でも全部が全部否定できるというわけでもない。現に宗一自身だってカティアが言うところの呪われた人間だし、みんなから嫌われたくない一心で秘匿してきた。彼女の語っていた内容全部が作り話ではない。それだけは確か。
「信じるは信じるけどさ、今のところはまだ半信半疑だね。だって考えてもみてよ。魔法やら魔術やら魔導やらを現代社会の真っ只中に生きる若者が突きつけられて簡単に信じると思う?」
「そ、それでも実在するものは実在するんですぅ! たとえ宗一郎さんが信じてないからといって奇跡が起きないというわけはないんですからね!」
かたくな宗一についにかんしゃくを起こして拗ねてしまった。
それでも宗一は認めようとしない。だって神秘なんてものを認めてしまったら何でもかんでも魔法で片付いてしまう。
「もういいです。この話は止めです。宗一郎さんが信じようと信じまいと私はここにいますから」
図々しく居間を占領された。
「あれ。

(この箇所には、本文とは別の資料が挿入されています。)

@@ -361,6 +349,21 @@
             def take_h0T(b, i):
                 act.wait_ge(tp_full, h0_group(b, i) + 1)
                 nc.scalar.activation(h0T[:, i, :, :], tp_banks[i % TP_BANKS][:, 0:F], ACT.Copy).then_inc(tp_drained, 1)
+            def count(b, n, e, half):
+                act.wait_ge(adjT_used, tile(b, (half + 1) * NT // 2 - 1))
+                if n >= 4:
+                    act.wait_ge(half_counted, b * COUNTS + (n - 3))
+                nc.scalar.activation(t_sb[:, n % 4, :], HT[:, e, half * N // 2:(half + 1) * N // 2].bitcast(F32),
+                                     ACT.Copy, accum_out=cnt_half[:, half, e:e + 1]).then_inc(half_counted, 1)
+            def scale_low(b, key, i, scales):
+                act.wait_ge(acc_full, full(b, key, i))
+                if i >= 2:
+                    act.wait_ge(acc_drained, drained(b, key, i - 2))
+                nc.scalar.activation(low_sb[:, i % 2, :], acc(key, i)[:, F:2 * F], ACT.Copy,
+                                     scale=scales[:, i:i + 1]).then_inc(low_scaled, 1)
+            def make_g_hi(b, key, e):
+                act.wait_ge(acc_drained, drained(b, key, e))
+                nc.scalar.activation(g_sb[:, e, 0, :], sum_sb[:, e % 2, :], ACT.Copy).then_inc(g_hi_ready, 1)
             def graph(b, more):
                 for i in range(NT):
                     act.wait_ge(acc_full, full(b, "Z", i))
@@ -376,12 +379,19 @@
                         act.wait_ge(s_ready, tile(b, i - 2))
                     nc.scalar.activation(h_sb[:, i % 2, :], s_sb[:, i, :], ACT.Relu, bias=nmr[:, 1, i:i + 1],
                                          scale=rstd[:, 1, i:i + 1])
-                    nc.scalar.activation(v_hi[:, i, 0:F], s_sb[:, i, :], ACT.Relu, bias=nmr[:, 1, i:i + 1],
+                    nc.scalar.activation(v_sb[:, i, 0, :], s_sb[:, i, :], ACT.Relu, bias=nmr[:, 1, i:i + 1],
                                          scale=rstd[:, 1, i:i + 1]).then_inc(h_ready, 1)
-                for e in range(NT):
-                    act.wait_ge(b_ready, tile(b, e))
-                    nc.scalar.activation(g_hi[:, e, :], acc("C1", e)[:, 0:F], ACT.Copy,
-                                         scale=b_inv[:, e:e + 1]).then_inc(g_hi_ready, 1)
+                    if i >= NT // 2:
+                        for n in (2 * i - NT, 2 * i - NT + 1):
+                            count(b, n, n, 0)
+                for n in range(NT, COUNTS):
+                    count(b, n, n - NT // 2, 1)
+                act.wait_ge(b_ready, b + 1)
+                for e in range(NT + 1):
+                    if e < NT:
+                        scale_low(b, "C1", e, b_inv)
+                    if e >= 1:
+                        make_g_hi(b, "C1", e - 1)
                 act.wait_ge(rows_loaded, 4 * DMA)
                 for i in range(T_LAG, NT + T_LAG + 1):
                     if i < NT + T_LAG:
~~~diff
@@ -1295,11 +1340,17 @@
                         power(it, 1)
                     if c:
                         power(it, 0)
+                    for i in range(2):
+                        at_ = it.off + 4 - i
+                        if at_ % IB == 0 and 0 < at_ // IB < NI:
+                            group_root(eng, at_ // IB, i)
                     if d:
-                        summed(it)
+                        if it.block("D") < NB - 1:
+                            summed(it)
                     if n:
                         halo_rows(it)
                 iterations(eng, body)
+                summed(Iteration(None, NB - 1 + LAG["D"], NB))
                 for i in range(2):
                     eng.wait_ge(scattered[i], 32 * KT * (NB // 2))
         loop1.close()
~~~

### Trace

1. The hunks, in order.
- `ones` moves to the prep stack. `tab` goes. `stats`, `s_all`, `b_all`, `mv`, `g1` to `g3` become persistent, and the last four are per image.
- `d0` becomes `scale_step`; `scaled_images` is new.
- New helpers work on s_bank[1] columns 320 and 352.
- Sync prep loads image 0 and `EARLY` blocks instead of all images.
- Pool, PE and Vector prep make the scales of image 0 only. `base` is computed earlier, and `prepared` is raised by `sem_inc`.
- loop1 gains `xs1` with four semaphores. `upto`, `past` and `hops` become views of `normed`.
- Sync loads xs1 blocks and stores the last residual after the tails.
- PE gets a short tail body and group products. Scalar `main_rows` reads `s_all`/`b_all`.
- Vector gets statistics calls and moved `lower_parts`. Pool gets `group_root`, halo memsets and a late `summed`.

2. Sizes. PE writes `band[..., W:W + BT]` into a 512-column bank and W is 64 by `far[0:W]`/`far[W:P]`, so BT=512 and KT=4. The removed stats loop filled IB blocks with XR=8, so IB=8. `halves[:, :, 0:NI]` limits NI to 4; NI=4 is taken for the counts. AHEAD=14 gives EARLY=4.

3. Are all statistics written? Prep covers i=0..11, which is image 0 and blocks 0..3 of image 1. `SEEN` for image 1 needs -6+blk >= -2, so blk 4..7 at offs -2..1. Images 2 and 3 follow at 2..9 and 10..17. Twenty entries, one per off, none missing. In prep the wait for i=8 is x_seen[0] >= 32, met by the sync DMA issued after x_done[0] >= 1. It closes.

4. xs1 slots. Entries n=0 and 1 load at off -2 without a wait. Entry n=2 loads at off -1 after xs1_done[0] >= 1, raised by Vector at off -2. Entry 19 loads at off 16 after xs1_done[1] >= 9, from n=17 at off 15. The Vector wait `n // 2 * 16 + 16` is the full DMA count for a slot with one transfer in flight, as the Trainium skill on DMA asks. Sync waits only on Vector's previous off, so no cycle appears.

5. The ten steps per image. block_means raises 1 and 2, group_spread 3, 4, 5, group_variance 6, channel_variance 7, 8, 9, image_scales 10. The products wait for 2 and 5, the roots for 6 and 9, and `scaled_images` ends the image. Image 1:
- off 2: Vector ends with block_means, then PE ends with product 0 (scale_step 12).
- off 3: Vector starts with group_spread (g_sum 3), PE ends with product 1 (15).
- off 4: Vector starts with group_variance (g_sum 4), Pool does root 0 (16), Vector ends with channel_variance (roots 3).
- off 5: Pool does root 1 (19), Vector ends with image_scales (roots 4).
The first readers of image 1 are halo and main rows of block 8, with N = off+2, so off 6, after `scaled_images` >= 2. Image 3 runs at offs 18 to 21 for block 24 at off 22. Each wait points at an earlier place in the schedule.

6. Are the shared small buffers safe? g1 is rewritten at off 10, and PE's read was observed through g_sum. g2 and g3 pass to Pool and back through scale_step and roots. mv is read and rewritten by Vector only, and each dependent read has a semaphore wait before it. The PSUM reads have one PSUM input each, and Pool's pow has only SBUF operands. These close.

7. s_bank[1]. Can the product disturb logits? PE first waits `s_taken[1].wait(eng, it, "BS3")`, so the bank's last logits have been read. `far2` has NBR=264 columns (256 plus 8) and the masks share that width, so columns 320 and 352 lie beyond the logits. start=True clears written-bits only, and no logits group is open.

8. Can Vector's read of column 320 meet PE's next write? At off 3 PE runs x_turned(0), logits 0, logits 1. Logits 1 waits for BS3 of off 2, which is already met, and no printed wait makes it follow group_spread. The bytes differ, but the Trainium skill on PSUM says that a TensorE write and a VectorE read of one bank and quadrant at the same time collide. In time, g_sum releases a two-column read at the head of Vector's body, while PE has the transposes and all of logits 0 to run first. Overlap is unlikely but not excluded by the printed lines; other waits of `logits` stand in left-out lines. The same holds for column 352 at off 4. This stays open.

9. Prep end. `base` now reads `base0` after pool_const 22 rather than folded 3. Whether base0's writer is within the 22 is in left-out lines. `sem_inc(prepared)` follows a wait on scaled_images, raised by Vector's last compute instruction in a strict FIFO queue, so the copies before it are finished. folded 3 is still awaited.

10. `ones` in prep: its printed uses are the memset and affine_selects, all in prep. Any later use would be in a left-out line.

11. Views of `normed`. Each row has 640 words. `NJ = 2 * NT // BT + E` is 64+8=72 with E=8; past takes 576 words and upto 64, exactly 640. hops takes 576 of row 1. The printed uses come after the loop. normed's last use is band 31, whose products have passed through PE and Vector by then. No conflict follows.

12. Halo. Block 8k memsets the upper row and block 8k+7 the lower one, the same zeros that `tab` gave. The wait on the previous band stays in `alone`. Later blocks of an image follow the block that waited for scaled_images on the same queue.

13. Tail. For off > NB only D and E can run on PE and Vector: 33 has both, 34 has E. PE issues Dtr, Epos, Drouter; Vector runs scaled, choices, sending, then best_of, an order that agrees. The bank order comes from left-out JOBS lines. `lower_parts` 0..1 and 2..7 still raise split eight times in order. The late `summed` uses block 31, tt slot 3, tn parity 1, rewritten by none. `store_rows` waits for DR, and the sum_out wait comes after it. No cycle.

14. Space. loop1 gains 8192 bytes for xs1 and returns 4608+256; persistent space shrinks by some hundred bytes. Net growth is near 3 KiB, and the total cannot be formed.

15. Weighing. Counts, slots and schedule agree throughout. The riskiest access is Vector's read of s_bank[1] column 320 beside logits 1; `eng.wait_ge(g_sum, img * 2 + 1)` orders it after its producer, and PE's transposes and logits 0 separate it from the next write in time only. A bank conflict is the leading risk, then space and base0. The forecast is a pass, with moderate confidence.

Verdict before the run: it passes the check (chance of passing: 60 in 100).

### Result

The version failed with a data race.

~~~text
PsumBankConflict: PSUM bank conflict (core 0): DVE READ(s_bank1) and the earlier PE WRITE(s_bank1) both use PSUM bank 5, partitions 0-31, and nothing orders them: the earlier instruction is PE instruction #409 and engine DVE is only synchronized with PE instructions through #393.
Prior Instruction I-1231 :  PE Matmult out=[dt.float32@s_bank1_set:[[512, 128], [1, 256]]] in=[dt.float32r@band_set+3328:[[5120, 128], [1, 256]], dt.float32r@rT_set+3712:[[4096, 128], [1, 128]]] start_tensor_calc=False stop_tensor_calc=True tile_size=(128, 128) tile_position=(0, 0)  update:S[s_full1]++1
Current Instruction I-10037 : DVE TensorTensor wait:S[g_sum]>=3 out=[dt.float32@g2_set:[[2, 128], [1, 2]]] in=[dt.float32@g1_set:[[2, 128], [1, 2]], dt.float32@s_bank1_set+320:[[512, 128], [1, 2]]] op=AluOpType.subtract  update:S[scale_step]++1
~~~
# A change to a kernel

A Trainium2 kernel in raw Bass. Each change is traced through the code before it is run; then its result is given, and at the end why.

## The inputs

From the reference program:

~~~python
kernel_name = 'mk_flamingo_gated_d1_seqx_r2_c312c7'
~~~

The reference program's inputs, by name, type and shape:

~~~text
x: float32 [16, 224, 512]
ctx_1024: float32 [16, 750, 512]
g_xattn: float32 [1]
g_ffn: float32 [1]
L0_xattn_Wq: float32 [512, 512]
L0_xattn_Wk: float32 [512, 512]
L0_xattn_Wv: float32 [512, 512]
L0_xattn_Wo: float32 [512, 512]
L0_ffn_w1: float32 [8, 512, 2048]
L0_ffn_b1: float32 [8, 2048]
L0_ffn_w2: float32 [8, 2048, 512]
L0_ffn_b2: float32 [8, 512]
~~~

帰らないの?」
「? 何を言っているんですか?」
「???」
見事に会話が噛み合っていない。
「私は宗一郎さんの“呪い”を解くために来たんですから」
「ごめんなさい。話が見えません」
「ですから、ここに住みます」
「…………ん?」
今なんて言った?
「で~す~か~ら~。今日から宗一郎さんと一緒に住むんです」
駄目だ。ファンタジックなおとぎ話に浸り過ぎて耳が麻痺したようだ。もう一度よく訊いておこう。
「今日から同居しましょ」
…………。
…………
……………………。
……………………、……、
「はぁ!?」
やっと現状を呑み込んだ。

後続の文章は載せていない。